Migrants who are in Immigration and Customs Enforcment (ICE) custody are at risk of contracting a serious disease while living in detention centers, a new report on quarantining suggests. Some 2,000 migrants had been quarantined by ICE as of March 7, Reuters reported Sunday, some for illnesses as serious as mumps and the flu. Bustle reached out to ICE for comment.
According to Reuters, one of the last reported quarantines ocurred at Pine Prairie ICE Processing Center in Louisiana. A detainee there told Reuters how difficult quarantine was, when he was reportedly not allowed visits to the library, dining hall, or other public parts of the center. Not even his attorney was allowed into see him, despite the fact that his case continued, Reuters reported.
"When there is just one person who is sick, everybody pays," 19-year-old Christian Mejia said. He was locked down in his dorm after several cases of the mumps were reported. "We were locked in our bunkers — before, they would take us out to the dining hall, but due to the quarantine, they brought us food in disposable plates," he told TIME.
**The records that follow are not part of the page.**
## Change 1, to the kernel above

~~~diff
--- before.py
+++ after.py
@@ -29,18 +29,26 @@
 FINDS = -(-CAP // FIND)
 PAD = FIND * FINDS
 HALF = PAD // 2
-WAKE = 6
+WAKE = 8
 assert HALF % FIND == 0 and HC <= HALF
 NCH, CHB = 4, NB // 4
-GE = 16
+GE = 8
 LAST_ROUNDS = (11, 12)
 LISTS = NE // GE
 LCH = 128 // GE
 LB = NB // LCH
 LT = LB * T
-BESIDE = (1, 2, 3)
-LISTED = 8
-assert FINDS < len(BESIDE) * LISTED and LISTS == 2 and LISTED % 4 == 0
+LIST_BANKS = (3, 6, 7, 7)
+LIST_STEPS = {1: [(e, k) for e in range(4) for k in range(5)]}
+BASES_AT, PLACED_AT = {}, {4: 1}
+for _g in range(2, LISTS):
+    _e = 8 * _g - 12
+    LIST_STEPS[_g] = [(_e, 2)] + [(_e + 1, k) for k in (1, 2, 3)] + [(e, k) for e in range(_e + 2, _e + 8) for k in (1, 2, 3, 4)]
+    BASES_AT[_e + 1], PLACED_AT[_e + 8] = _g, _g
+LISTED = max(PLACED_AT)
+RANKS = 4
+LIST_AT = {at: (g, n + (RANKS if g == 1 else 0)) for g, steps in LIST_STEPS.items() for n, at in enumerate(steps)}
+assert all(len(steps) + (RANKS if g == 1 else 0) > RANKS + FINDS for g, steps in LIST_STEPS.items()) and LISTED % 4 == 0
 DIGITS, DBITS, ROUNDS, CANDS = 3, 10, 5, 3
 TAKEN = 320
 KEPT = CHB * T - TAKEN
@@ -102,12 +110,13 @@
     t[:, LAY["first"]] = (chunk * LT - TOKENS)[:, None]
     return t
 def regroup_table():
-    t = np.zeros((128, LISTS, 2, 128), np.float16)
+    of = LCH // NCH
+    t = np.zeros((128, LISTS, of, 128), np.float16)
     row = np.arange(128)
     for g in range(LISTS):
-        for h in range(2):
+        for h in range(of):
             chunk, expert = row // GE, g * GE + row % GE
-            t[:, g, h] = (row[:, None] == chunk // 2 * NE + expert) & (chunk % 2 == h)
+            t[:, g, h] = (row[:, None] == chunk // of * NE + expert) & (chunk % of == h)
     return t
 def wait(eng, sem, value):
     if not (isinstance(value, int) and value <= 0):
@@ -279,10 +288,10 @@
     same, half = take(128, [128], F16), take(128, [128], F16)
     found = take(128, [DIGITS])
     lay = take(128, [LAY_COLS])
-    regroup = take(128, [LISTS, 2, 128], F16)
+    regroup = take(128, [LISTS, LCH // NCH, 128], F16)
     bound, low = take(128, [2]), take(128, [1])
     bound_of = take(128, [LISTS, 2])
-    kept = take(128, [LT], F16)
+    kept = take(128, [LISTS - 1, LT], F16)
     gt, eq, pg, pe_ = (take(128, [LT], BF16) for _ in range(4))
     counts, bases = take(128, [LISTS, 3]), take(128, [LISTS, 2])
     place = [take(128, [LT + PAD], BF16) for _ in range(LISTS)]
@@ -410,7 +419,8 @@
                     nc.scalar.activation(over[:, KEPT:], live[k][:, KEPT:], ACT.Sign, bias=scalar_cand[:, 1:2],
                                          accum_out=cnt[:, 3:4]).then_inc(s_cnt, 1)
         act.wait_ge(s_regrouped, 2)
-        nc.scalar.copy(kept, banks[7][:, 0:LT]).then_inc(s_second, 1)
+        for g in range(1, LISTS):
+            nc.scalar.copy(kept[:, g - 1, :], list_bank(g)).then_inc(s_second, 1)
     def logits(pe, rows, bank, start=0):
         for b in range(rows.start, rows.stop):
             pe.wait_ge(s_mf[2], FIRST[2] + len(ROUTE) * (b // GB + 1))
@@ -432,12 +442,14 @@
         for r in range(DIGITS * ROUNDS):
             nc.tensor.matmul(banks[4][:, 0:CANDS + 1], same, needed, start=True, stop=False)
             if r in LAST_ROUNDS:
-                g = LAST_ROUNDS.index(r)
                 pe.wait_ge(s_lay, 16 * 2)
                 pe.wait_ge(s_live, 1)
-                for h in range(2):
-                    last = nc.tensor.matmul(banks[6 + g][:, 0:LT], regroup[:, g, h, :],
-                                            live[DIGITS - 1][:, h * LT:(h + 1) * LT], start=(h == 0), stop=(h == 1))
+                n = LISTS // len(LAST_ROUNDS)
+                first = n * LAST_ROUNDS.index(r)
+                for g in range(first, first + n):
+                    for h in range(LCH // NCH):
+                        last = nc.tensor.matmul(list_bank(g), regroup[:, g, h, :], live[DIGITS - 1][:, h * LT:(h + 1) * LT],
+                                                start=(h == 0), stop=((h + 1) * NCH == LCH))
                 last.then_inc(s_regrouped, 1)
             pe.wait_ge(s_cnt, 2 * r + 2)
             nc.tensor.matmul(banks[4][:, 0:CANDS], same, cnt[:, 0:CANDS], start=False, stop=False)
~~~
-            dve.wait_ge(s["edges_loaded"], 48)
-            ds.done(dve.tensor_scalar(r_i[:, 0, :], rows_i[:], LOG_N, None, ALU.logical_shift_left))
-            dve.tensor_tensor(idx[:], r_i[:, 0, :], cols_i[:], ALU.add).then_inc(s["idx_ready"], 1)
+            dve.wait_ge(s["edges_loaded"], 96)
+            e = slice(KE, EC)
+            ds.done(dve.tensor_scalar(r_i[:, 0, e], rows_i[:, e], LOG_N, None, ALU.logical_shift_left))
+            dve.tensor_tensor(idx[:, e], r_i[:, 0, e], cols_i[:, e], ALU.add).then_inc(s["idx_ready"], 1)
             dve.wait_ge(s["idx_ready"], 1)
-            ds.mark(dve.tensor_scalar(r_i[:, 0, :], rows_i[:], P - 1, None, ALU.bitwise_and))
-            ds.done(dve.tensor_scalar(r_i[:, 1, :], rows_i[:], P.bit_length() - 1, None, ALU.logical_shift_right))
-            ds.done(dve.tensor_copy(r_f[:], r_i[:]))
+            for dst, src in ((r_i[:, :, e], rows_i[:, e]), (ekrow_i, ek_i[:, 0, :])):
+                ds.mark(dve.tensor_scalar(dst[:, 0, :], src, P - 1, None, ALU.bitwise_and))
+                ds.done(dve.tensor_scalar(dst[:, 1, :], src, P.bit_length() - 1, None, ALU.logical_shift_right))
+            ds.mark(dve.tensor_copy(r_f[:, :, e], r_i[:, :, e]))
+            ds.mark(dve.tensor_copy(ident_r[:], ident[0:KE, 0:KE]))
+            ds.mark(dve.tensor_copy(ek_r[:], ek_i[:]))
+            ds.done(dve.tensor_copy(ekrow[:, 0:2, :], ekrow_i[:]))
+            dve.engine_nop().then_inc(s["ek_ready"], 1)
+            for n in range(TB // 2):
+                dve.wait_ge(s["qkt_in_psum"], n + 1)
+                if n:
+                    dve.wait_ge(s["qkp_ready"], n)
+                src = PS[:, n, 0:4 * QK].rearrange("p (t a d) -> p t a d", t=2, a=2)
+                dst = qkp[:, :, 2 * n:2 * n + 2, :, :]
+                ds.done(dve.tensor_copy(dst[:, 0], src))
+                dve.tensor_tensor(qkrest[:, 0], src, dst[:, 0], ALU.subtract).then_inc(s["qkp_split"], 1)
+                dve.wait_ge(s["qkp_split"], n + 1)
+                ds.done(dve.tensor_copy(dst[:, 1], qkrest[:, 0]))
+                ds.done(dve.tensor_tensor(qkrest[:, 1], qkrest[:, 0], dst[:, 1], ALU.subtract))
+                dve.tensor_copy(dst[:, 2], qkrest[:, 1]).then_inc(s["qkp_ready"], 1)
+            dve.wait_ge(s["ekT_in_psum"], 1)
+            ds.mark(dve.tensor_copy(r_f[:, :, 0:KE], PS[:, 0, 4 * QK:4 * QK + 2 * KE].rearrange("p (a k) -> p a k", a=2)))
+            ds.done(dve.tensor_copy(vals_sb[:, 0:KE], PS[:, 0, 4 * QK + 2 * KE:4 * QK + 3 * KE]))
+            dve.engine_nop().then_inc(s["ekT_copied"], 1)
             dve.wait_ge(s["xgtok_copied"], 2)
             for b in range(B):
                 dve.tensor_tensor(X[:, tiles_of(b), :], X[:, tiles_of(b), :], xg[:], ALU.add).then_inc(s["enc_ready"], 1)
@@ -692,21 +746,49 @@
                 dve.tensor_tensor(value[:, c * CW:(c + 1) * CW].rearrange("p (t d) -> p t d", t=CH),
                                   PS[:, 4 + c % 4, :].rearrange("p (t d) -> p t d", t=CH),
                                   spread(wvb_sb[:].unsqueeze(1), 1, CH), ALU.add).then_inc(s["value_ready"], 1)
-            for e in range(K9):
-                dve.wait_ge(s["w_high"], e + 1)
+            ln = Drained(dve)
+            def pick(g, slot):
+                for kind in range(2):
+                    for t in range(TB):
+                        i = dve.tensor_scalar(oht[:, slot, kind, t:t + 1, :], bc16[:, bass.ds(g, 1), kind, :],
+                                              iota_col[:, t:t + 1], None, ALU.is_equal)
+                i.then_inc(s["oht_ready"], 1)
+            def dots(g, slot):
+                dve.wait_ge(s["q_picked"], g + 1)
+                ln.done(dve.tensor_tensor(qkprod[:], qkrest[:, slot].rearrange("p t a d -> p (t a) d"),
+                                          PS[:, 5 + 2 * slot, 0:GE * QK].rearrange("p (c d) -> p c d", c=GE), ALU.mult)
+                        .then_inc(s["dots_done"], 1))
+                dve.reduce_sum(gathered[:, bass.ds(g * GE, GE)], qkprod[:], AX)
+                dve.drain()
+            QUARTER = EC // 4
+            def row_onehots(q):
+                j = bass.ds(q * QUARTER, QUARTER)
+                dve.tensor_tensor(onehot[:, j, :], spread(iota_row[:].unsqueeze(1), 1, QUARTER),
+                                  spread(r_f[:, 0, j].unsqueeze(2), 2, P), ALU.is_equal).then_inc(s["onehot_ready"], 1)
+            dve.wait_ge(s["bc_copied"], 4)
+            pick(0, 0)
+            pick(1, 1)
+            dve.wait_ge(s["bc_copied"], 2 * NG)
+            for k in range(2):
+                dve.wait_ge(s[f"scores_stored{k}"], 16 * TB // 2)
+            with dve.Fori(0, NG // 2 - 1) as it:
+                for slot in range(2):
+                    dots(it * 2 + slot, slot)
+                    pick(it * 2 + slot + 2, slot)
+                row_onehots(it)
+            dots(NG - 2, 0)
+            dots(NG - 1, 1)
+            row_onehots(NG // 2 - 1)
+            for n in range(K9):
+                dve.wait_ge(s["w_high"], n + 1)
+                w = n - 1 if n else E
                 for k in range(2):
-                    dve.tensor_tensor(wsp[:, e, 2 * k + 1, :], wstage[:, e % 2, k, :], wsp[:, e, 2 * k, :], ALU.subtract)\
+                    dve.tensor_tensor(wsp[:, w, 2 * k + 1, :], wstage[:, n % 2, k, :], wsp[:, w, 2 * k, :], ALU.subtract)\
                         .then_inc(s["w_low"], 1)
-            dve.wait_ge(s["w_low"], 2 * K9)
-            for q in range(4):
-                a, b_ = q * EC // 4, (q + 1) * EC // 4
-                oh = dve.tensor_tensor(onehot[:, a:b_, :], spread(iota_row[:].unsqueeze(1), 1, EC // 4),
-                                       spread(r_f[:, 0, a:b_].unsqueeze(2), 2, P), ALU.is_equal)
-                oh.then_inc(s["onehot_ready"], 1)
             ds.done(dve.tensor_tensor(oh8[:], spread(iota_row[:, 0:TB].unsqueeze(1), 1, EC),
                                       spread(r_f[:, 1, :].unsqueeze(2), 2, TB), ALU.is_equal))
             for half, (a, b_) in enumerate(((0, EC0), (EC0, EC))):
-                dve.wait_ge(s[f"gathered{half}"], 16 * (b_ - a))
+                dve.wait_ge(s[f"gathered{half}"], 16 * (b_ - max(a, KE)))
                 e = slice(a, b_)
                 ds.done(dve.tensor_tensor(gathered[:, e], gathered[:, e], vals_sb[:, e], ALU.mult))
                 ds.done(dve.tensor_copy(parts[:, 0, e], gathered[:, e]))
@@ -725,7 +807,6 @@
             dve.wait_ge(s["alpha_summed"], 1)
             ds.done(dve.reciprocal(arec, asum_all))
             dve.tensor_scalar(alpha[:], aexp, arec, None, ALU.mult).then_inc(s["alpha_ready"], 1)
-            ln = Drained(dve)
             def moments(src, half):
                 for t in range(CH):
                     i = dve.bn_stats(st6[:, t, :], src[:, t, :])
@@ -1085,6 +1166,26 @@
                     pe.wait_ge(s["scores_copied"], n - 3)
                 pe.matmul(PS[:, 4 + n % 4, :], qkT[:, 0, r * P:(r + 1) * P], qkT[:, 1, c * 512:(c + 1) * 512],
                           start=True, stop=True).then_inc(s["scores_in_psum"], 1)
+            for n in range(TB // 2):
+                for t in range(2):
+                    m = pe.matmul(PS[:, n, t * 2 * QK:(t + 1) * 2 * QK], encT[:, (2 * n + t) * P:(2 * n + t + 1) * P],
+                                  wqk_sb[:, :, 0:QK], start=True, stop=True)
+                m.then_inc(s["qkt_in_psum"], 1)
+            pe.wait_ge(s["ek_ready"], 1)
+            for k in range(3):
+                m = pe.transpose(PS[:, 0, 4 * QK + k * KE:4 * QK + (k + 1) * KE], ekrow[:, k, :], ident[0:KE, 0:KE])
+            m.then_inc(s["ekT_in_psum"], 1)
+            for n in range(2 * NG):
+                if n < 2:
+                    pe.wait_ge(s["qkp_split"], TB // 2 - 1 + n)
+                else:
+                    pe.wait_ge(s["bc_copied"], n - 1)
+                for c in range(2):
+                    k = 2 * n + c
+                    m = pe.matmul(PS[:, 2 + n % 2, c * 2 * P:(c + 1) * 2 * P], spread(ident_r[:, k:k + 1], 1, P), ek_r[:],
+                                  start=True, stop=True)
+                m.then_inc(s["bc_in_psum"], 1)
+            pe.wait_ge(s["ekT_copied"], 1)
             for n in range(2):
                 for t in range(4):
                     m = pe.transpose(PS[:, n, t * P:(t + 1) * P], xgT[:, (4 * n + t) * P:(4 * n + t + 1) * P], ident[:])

After that, Mejia was ordered sent back to Honduras — even though the time with his legal representation was reportedly limited due to the quarantine. They were finally able to see him in February after he complained, one day after he was ordered deported.
TIME reported that there were a number of clients both represented by the Southern Poverty Law Center and a group called ISLA that weren't able to reach their attorneys back in February. Attorneys said the situation became "disastrous" not just because they couldn't meet directly, but also because the detainees couldn't go to the law library, where much of the paperwork is kept.
The most prevalent diseases at the detention facilities are mumps, influenza, and chicken pox. Both influenza and chicken pox have numbered more than 400 cases each in the last year, while 236 people have tested positive for mumps — and that's in some 51 centers across the country.
Mumps can be very easy to spread, with saliva in the air being one form. That could mean a detainee with the disease coughs in the general area of another detainee, and that alone could spread it. Coughing, touching an object, and then another person touching it could also spread the illness.
U.S. Customs and Border Protection Commissioner Kevin McAleenan told Reuters that the high number of arrivals from Central America are to blame for so many illnesses. "We are seeing migrants arrive with illnesses and medical conditions in unprecedented numbers," McAleenan told the news agency. The countries of El Salvador, Guatemala, and Honduras, though, reportedly have high vaccination rates upwards of 90 percent, which would not explain the increase.
As for Mejia, he is appealing his deportation order. But, meanwhile, he could be deported at any minute. The detainees who are moved don't receive the same strict treatment to avoid spreading disease. As long as they don't have any symptoms, they're free to travel, Reuters reported.